H.C. Wainwright has launched coverage of OncoMed Pharmaceuticals (NASDAQ:OMED) with a “buy” rating and $20 price target. The stock closed at $11.87 on Wednesday.
“We believe OncoMed is entering a year of dramatic changes with upcoming opt-in decisions for its lead drug candidates expected from its three partners: Celgene, Bayer and GlaxoSmithKline,” writes analyst Shaunak Deepak.
In addition to near-term opt-in milestones that could reach $172-million, “we believe these partnerships could payoff with long-term benefits and free-up OncoMed’s resources to pursue new development activities,” he added.
OncoMed’s lead anti-DLL4 monoclonal antibody, demcizumab, is actively being evaluated in combination regimens for pancreatic and non-small cell lung cancer (NSCLC).
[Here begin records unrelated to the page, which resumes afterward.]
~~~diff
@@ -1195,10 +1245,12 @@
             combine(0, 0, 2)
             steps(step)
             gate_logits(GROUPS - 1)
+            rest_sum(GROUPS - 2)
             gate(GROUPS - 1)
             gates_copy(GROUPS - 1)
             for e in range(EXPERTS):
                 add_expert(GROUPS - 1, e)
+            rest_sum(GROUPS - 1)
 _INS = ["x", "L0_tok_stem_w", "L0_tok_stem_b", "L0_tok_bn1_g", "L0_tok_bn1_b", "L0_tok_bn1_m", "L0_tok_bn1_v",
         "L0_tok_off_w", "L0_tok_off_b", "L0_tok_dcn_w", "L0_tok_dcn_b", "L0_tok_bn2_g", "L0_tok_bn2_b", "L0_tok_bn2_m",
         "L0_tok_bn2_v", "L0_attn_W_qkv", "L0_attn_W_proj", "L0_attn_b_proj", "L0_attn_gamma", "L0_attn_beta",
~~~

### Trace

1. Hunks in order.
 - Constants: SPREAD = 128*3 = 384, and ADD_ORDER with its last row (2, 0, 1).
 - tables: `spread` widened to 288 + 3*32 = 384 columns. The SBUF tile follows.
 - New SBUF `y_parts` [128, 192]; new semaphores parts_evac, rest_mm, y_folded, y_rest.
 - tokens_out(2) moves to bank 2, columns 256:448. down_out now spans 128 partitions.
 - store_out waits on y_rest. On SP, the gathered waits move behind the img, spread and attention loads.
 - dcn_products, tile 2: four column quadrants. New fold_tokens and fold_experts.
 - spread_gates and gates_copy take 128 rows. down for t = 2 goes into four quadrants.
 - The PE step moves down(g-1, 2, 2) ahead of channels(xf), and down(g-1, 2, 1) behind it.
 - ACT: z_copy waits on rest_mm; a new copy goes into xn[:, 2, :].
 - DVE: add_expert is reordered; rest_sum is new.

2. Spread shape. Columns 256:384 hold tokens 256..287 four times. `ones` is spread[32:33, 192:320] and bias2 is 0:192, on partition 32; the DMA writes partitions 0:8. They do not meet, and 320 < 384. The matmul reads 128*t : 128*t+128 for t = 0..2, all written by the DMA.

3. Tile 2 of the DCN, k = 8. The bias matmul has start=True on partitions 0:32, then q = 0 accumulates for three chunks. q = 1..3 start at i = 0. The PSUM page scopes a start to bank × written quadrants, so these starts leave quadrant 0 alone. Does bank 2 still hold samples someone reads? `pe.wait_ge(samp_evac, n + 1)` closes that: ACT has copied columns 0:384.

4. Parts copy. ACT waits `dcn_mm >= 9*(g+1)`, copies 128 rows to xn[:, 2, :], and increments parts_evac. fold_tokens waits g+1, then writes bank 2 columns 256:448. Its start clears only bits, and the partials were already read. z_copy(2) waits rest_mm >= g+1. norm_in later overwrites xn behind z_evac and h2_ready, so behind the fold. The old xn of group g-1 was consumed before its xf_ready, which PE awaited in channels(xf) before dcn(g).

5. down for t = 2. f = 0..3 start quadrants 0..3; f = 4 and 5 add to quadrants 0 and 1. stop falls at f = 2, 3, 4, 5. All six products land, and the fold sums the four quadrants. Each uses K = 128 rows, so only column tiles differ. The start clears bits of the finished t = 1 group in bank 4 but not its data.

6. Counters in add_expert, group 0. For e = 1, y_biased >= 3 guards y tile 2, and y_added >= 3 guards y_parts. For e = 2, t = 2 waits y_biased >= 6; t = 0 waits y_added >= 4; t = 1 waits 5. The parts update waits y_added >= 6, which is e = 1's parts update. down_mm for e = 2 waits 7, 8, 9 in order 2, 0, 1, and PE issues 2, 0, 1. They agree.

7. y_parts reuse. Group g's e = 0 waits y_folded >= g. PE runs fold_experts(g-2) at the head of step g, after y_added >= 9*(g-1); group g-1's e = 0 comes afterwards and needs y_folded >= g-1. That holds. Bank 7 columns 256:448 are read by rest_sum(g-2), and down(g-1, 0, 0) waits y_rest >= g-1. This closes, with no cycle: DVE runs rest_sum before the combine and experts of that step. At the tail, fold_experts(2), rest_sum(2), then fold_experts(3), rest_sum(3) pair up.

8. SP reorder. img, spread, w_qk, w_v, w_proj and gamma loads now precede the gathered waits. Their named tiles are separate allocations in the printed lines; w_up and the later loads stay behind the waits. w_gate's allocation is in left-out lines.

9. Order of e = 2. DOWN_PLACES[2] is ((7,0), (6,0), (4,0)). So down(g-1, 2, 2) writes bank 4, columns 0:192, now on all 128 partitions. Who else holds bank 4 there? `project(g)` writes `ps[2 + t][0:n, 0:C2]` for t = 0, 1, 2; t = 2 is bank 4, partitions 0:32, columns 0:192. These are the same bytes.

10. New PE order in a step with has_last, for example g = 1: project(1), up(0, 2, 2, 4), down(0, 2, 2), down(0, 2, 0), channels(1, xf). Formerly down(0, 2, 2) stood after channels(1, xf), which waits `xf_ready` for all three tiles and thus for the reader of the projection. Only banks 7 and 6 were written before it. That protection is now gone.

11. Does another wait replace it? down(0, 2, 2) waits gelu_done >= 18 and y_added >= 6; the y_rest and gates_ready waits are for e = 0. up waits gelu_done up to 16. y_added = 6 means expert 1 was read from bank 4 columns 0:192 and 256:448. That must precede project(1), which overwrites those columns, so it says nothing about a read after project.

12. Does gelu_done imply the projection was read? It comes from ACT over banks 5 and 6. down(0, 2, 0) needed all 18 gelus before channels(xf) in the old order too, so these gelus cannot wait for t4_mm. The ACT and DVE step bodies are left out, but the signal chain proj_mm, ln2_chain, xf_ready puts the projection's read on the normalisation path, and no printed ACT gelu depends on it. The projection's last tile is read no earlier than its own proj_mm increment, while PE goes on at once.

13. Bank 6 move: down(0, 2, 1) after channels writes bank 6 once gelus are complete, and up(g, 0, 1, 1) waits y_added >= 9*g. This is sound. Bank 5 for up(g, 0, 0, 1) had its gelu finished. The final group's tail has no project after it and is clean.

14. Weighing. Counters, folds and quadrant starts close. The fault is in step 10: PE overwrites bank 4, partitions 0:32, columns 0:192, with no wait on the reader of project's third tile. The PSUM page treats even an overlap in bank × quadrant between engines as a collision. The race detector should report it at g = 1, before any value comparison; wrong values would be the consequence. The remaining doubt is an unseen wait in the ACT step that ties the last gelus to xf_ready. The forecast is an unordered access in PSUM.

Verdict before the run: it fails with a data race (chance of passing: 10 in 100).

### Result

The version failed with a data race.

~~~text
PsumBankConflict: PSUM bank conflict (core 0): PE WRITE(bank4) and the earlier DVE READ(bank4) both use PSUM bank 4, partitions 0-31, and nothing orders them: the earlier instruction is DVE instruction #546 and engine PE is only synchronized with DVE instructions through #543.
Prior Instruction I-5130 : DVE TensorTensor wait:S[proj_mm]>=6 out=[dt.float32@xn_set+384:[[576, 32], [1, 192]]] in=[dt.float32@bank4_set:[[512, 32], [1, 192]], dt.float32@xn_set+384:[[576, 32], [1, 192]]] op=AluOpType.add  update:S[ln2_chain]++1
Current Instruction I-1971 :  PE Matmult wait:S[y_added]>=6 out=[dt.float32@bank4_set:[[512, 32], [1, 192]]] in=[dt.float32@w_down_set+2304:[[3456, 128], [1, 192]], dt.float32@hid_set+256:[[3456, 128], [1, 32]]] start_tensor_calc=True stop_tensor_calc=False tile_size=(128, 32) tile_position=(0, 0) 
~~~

“We believe a positive readout from the Phase 2 YOSEMITE trial in pancreatic cancer could lead partner Celgene to opt-in to the demcizumab program in early 2017, followed by a readout from the Phase 2 DENALI trial in NSCLC a year later,” Mr. Deepak said.
Unlike its other collaborations, “we believe OncoMed's ability to co-develop/co-promote drugs with Celgene in the U.S., gives the company greater exposure to the potential success of demcizumab,” he added.
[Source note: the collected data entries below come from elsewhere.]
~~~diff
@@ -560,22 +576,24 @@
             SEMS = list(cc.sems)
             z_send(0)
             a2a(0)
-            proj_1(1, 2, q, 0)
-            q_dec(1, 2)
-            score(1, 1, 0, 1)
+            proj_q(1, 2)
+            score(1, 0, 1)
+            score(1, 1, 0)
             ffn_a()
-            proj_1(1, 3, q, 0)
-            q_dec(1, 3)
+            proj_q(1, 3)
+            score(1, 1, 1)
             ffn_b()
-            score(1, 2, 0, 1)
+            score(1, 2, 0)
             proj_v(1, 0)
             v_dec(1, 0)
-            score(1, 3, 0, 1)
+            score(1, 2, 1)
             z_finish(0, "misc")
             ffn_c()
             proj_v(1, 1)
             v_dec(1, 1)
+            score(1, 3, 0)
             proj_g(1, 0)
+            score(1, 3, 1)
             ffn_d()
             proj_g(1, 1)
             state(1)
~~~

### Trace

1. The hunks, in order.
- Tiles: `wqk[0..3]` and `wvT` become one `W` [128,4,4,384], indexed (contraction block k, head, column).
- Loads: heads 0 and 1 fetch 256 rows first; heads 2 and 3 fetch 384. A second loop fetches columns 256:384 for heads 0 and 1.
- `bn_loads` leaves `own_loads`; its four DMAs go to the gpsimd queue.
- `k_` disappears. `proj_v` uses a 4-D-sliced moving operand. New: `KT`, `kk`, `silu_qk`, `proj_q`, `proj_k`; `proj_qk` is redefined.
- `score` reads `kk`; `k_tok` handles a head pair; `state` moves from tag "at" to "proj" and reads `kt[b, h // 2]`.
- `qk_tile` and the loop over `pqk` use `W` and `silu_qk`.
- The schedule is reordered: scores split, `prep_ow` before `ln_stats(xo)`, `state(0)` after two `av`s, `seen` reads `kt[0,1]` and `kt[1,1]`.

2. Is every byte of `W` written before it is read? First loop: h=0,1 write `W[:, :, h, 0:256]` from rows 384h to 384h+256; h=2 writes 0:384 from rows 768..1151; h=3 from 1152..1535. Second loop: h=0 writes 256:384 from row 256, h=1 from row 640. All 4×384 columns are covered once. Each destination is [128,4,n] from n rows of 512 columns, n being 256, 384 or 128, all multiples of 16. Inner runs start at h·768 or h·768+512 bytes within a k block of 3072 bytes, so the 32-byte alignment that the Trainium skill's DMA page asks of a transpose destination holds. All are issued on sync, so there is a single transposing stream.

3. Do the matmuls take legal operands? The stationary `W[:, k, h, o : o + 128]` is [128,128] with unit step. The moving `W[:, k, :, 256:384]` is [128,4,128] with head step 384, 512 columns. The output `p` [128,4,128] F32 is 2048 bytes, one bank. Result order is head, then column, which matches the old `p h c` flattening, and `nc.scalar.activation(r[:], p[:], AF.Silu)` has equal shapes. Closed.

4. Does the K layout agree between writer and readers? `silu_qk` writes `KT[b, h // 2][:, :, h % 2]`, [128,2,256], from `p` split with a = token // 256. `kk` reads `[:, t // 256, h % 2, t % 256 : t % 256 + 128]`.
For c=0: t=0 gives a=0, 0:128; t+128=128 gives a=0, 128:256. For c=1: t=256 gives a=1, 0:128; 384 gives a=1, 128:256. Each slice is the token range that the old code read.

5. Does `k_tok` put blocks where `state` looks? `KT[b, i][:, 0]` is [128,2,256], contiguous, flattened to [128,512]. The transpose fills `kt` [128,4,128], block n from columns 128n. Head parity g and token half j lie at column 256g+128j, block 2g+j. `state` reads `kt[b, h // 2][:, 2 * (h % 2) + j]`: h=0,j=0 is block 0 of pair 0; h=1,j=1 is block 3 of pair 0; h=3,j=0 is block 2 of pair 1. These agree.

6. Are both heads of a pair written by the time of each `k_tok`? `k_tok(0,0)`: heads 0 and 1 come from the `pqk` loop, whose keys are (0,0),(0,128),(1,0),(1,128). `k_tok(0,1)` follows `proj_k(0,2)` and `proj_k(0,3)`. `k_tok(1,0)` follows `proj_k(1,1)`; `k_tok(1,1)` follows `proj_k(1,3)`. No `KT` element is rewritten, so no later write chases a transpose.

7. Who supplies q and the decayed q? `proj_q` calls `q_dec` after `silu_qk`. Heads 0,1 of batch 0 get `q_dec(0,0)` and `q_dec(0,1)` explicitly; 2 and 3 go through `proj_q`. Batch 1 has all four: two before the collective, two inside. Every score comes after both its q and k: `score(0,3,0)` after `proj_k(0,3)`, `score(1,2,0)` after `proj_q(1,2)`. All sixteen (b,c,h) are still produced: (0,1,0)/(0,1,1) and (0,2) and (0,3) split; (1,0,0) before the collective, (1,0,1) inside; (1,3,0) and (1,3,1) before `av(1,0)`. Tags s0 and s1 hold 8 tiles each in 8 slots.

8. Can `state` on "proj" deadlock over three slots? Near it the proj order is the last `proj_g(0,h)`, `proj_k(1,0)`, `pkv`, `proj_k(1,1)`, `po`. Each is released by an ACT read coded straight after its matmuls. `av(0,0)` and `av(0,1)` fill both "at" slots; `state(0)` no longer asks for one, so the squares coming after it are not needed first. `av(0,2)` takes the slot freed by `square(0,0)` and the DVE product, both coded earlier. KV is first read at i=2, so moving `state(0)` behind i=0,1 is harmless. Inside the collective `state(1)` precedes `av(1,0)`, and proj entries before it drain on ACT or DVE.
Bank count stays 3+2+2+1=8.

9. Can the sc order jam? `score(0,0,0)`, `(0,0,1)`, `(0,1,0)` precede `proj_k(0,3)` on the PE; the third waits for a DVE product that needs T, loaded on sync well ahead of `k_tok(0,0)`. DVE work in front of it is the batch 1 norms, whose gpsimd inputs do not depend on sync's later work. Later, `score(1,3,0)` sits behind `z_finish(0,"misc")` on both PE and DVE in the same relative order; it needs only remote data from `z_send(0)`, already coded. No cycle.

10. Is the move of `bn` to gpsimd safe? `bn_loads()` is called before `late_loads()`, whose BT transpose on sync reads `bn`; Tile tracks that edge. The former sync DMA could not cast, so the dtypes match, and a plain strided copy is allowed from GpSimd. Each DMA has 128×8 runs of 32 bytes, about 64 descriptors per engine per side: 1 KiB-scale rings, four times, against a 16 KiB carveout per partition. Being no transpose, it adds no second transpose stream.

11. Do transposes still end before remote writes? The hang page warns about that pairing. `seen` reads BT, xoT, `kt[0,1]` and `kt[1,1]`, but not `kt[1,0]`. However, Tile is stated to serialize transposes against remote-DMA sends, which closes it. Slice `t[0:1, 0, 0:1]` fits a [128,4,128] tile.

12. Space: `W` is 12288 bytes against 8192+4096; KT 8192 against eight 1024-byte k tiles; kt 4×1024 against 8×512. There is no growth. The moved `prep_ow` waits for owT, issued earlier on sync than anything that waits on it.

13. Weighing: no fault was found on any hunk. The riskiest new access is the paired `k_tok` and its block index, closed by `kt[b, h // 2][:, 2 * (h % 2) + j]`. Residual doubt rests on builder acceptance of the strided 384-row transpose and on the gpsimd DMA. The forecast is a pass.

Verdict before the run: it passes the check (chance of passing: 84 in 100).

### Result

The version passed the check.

Although the Bayer partnership is structured as more of a conventional pharma partnership, with OncoMed receiving milestones and royalties as Bayer shoulders development costs, Mr. Deepak said this program could prove fruitful for OncoMed, given the potential for broad use of Wnt pathway inhibitors.
The lead drug candidate in this collaboration, vantictumab, has shown promising early signs of single-agent activity in breast cancer, he said, adding that data from a Phase 1b study may drive Bayer to opt-in to the program in 2017.
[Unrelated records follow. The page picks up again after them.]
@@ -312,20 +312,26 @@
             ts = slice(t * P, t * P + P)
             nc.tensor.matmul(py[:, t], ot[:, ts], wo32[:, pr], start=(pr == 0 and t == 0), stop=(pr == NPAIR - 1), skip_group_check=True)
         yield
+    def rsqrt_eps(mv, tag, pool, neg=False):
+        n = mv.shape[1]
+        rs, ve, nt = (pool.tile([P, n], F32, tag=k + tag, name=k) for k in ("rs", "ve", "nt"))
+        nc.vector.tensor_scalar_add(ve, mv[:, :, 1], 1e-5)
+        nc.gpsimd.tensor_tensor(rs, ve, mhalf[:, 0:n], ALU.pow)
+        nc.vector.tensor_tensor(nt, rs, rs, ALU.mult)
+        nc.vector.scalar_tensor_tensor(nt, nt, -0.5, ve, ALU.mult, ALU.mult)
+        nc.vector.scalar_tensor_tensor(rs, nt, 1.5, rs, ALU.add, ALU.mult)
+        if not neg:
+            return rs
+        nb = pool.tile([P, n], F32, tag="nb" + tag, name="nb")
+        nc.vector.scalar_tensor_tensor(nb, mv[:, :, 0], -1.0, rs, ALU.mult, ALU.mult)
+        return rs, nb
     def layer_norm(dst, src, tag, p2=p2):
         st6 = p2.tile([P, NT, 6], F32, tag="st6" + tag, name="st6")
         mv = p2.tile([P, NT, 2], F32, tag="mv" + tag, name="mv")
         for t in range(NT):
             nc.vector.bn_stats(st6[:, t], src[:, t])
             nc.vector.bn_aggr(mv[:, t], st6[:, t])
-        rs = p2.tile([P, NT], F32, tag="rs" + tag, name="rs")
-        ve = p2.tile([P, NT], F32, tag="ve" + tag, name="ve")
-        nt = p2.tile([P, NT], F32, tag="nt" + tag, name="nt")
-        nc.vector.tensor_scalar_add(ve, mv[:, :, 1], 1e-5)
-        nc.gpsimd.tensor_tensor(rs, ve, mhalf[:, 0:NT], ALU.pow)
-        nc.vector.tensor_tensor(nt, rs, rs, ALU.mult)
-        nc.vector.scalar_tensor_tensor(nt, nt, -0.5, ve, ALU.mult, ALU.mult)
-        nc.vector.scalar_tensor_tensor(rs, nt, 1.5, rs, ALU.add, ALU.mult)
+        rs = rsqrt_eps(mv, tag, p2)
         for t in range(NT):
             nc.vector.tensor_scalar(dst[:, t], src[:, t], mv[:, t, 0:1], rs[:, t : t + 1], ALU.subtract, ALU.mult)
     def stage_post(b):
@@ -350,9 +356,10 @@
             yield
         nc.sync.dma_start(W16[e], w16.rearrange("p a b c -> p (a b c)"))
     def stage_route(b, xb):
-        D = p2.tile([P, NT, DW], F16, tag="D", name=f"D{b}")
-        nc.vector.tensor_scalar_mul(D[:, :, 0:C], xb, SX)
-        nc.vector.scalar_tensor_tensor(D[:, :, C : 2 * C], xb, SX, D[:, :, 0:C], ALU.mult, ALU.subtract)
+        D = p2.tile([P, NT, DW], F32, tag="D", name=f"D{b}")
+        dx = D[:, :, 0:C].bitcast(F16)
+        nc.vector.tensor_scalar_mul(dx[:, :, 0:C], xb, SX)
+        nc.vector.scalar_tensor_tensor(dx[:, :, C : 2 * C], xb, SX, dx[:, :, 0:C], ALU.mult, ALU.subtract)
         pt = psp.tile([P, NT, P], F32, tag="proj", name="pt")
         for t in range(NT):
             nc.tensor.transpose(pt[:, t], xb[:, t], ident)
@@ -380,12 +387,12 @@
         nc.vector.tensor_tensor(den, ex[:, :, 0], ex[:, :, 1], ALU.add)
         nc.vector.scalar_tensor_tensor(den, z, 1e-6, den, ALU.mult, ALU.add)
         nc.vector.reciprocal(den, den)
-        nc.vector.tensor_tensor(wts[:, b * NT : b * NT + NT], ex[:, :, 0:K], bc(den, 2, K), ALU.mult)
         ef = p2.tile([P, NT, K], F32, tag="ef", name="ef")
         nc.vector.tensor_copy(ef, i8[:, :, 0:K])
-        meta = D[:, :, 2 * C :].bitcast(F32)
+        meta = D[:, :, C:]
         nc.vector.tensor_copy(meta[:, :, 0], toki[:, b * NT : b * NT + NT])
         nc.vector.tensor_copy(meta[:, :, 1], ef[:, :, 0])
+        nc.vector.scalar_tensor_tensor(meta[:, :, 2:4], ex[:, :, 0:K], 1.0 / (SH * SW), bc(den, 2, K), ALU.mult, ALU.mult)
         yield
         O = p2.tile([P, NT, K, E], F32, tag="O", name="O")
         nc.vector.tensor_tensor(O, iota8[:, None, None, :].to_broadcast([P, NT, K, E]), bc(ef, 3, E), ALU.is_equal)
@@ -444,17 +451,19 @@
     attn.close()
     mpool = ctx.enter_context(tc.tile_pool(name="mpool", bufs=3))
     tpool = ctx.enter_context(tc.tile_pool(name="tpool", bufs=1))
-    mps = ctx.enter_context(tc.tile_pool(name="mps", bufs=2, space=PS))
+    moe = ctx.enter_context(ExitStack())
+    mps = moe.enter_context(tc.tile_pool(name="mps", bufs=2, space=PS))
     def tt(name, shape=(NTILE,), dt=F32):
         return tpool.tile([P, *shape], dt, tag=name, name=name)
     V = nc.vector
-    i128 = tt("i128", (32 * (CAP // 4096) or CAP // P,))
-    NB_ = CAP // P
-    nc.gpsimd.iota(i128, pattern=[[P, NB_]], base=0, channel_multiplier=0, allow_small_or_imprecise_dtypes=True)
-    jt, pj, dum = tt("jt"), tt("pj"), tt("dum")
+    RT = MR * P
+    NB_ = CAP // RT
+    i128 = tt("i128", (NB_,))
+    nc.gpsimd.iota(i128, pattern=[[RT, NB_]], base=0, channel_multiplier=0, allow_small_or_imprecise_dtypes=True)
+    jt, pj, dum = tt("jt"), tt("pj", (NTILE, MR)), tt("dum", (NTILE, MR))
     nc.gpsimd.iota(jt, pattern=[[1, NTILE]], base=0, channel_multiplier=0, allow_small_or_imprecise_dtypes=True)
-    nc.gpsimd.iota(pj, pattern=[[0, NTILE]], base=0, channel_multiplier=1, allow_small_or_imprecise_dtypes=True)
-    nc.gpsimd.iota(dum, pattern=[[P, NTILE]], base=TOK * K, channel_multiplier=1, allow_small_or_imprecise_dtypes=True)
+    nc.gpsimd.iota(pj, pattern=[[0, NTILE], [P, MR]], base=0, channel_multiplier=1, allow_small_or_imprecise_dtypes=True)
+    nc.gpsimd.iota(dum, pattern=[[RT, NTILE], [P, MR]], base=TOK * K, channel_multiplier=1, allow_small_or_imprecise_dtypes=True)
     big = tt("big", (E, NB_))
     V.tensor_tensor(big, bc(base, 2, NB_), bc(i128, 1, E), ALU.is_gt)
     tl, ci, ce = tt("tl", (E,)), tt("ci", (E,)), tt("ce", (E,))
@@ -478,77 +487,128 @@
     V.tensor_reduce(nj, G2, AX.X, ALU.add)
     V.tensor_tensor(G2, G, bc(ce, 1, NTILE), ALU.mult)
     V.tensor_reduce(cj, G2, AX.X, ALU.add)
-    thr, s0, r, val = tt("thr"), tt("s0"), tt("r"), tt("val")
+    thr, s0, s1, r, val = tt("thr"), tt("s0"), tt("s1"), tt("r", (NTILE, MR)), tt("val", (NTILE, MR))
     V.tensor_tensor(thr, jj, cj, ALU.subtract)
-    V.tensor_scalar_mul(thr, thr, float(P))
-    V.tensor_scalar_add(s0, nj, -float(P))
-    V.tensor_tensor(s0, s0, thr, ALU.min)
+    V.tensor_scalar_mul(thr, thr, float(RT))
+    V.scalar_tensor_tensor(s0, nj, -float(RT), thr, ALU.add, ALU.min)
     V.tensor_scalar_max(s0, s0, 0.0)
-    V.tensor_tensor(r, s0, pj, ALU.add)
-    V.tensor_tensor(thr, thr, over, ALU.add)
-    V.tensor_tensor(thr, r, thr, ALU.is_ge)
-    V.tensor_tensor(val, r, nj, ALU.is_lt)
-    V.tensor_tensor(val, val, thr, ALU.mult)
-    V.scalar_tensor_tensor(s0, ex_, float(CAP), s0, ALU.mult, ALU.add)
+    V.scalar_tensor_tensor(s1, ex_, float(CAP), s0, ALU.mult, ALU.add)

Despite the failure of the Notch3 inhibitor, tarextumab, in the ALPINE trial in pancreatic cancer, Mr. Deepak said data from a Phase 1b study of tarextumab suggest that the drug has activity in patients with small cell lung cancer (SCLC).
He said the ongoing PINNACLE study in SCLC might yield positive results, given fundamental differences in the cancers. “Following the readout in 2017, we think Glaxo may opt-in to develop tarextumab and advance the compound into Phase 3 trials.